The Herald Bulletin on how now is the time to resolve debt crisis:

It’s been more than three months since the United States hit its $31.4 trillion debt limit, and our leaders in Washington are still nowhere near finding a solution.

This nation deserves better.

Instead of real leadership, we get posturing. The plan Speaker Kevin McCarthy pushed through the House has no chance of clearing the Democratic Senate or of gaining the signature of President Joe Biden.

The plan wouldn’t even end the crisis.

It would simply postpone the standoff until next spring, at a time when our elected representatives will be even more consumed by politics, squarely in the middle of a presidential election campaign.

The package raises the nation’s $31.4 trillion debt limit by $1.5 trillion, but it also requires Congress to revisit the issue by the end of March.

Billed as an opening move in negotiations, this so-called “Limit, Save, Grow Act” spares the Pentagon budget but makes sizable cuts to domestic programs, returning funding for federal agencies to 2022 levels while limiting budget increases to 1% per year. The nonpartisan Congressional Budget Office says the measure would trim the deficit by $4.8 trillion over 10 years.

As part of the 320-page bill, the GOP also proposes to block Biden’s plan to grant student loan forgiveness, while repealing green energy tax credits and killing new funding for the Internal Revenue Service.

The measure would also give Congress more power to halt regulations from the executive branch, and it would expedite new oil drilling projects while rescinding funding enacted to respond to the COVID-19 pandemic.

The bill increases work requirements for those receiving food stamps and adds similar mandates for those on Medicaid and the Temporary Assistance for Needy Families program.

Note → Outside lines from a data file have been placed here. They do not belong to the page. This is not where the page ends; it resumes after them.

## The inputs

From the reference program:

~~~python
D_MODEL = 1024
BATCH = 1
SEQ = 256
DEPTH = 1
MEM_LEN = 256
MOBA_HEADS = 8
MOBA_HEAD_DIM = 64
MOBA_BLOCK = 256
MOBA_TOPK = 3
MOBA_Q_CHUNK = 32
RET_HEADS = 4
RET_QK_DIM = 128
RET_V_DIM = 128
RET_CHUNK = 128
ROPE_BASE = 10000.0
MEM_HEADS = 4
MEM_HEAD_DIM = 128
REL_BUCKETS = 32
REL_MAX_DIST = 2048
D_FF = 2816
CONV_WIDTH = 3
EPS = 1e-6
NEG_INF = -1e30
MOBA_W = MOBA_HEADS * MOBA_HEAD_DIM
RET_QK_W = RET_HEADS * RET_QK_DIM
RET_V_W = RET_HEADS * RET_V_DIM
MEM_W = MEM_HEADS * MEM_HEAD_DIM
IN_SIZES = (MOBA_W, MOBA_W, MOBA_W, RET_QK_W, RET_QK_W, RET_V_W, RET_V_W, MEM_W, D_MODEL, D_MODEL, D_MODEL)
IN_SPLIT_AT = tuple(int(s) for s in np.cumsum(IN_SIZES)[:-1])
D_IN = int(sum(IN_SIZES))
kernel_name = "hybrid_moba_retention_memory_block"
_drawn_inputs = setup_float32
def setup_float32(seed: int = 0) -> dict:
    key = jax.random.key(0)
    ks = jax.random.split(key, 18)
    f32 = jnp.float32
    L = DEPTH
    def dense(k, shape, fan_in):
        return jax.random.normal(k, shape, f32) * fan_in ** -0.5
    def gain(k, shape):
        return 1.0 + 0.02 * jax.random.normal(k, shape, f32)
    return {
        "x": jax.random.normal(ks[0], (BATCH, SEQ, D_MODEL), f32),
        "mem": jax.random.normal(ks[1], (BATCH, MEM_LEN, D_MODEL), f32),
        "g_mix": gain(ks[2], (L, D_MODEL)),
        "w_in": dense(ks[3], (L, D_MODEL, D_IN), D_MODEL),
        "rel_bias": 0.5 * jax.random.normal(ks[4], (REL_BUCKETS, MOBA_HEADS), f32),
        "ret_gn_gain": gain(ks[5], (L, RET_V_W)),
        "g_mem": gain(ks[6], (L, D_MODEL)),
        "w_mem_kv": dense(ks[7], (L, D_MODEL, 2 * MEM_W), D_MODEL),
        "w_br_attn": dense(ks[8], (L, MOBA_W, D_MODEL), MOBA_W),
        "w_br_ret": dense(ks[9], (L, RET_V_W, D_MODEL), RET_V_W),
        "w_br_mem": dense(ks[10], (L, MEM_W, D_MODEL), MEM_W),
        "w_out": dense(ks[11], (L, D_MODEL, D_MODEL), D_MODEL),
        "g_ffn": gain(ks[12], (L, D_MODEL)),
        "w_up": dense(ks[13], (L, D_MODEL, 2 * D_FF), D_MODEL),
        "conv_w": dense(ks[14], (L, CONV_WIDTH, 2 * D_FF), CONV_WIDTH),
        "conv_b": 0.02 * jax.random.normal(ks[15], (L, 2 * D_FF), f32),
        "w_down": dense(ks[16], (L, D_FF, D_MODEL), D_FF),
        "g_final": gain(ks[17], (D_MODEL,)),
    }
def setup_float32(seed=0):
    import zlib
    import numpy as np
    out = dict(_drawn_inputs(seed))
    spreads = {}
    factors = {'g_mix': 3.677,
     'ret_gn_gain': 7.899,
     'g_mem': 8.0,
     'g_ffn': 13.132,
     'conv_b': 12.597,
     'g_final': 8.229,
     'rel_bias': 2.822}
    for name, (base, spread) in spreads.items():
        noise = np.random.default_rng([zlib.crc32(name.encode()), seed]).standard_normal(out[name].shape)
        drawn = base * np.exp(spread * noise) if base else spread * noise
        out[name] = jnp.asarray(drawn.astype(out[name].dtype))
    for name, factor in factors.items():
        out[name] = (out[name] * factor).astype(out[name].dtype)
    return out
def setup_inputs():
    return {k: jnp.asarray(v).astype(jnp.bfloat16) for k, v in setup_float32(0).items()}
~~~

The plan has no chance of becoming law, but it’s long past time our federal lawmakers had this debate.

They need to trim the fat where they can and fund the programs worth keeping.

Above all, they need to stop threatening to drag our nation’s economy over a cliff.

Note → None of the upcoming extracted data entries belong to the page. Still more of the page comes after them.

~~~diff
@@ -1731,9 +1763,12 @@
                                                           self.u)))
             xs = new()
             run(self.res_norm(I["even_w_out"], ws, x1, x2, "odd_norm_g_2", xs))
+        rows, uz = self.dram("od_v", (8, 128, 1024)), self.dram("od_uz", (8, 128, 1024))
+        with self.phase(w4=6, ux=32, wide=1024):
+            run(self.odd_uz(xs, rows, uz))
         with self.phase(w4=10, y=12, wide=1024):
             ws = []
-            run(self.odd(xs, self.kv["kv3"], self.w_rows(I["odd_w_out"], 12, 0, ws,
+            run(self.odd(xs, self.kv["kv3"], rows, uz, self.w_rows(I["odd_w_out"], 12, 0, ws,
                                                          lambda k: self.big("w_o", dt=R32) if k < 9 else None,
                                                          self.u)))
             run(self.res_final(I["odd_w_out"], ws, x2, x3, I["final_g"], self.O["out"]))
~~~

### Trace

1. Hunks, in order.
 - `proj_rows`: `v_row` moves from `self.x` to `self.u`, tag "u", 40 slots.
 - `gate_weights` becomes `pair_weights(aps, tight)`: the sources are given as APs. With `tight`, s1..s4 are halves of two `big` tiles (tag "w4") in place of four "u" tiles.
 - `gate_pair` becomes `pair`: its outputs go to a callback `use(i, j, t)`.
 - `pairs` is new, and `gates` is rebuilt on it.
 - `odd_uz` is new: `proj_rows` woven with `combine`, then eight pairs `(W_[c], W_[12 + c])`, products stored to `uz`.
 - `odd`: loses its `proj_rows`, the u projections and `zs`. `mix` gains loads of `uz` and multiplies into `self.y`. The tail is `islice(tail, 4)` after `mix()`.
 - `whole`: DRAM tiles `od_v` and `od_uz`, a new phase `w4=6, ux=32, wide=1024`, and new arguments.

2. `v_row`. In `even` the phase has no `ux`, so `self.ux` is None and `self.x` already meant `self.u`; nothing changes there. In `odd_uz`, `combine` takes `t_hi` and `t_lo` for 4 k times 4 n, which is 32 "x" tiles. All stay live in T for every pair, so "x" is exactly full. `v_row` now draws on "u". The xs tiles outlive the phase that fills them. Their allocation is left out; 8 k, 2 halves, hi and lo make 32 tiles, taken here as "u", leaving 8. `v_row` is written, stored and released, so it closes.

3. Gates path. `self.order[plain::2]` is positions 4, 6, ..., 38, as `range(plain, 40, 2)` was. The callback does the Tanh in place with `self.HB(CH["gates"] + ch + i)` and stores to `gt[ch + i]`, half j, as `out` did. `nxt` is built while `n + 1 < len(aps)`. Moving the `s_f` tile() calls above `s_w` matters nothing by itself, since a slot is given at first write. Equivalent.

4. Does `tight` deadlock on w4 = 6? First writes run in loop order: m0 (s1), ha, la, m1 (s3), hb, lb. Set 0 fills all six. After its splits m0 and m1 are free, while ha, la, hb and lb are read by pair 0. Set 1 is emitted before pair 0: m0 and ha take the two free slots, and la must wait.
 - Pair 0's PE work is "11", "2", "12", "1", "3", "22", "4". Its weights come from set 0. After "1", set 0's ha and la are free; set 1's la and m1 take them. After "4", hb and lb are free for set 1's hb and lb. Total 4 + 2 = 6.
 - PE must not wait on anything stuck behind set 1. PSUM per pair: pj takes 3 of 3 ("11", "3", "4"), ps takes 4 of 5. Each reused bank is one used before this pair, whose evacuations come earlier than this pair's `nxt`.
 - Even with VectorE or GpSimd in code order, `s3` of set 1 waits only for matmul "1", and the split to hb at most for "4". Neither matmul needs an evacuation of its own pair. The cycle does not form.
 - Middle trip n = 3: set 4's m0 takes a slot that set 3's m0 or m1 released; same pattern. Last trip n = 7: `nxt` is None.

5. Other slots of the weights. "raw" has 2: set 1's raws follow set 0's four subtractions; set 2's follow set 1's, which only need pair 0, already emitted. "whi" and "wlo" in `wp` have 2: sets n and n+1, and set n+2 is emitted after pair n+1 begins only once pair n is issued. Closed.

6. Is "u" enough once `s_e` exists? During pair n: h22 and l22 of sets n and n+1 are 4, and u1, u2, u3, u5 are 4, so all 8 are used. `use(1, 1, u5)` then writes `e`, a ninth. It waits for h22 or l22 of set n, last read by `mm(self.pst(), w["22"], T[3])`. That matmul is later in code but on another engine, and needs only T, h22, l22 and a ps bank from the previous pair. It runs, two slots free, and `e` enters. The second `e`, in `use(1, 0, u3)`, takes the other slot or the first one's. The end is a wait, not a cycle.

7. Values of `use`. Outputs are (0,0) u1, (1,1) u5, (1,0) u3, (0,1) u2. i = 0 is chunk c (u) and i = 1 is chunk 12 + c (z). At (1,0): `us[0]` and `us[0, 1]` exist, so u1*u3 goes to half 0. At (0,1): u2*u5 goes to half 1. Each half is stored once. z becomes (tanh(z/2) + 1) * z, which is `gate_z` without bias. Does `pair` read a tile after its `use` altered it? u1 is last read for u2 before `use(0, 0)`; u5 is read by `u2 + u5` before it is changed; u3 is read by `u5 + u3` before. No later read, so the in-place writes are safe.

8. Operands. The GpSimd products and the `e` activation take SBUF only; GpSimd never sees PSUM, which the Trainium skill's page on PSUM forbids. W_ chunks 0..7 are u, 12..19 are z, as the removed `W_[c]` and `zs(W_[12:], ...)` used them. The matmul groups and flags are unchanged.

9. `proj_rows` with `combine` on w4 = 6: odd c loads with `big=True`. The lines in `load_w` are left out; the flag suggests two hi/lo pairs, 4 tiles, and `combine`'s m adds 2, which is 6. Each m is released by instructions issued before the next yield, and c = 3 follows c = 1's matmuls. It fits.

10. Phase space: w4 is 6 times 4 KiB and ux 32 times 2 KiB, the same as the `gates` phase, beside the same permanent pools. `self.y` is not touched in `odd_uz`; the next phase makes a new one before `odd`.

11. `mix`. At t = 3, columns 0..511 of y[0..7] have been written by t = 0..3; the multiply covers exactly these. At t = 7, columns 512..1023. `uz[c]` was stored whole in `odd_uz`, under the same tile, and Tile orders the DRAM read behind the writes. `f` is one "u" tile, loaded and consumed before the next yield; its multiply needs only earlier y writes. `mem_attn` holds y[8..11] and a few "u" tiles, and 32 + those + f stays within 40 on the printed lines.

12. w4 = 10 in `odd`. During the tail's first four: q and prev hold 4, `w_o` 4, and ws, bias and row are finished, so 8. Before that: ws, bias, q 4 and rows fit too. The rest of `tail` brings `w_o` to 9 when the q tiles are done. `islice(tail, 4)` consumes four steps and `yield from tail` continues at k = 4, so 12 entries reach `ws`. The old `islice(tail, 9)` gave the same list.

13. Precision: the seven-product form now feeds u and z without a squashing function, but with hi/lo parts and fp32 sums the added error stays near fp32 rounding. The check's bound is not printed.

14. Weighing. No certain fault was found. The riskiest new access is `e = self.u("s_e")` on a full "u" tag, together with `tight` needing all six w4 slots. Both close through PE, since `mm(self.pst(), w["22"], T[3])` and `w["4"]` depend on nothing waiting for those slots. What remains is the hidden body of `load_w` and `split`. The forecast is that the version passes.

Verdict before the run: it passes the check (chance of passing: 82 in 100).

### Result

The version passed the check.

It’s fine for Congress to debate future spending. That’s what our federal lawmakers were elected to do.

But it’s time to get rid of the debt ceiling. The full faith and credit of the U.S. government should never be held hostage by partisan bickering.

The clock on this debate is ticking. The Department of the Treasury has been using cash on hand and budgetary maneuvers to keep the government afloat, but those tricks will stop working soon, some say as early as late May.

These recurring fights over the nation’s debt have generally been resolved without doing serious economic damage, but we should not forget what happened in 2011 when a similar standoff led Standard & Poor’s to downgrade the U.S. credit rating for the first time in history, rocking financial markets around the world.

An actual default would be far worse, causing interest rates to skyrocket and the basic functions of the federal government to falter. Lots of Americans would lose their jobs.

Congress needs to stop these games. The American people should demand it.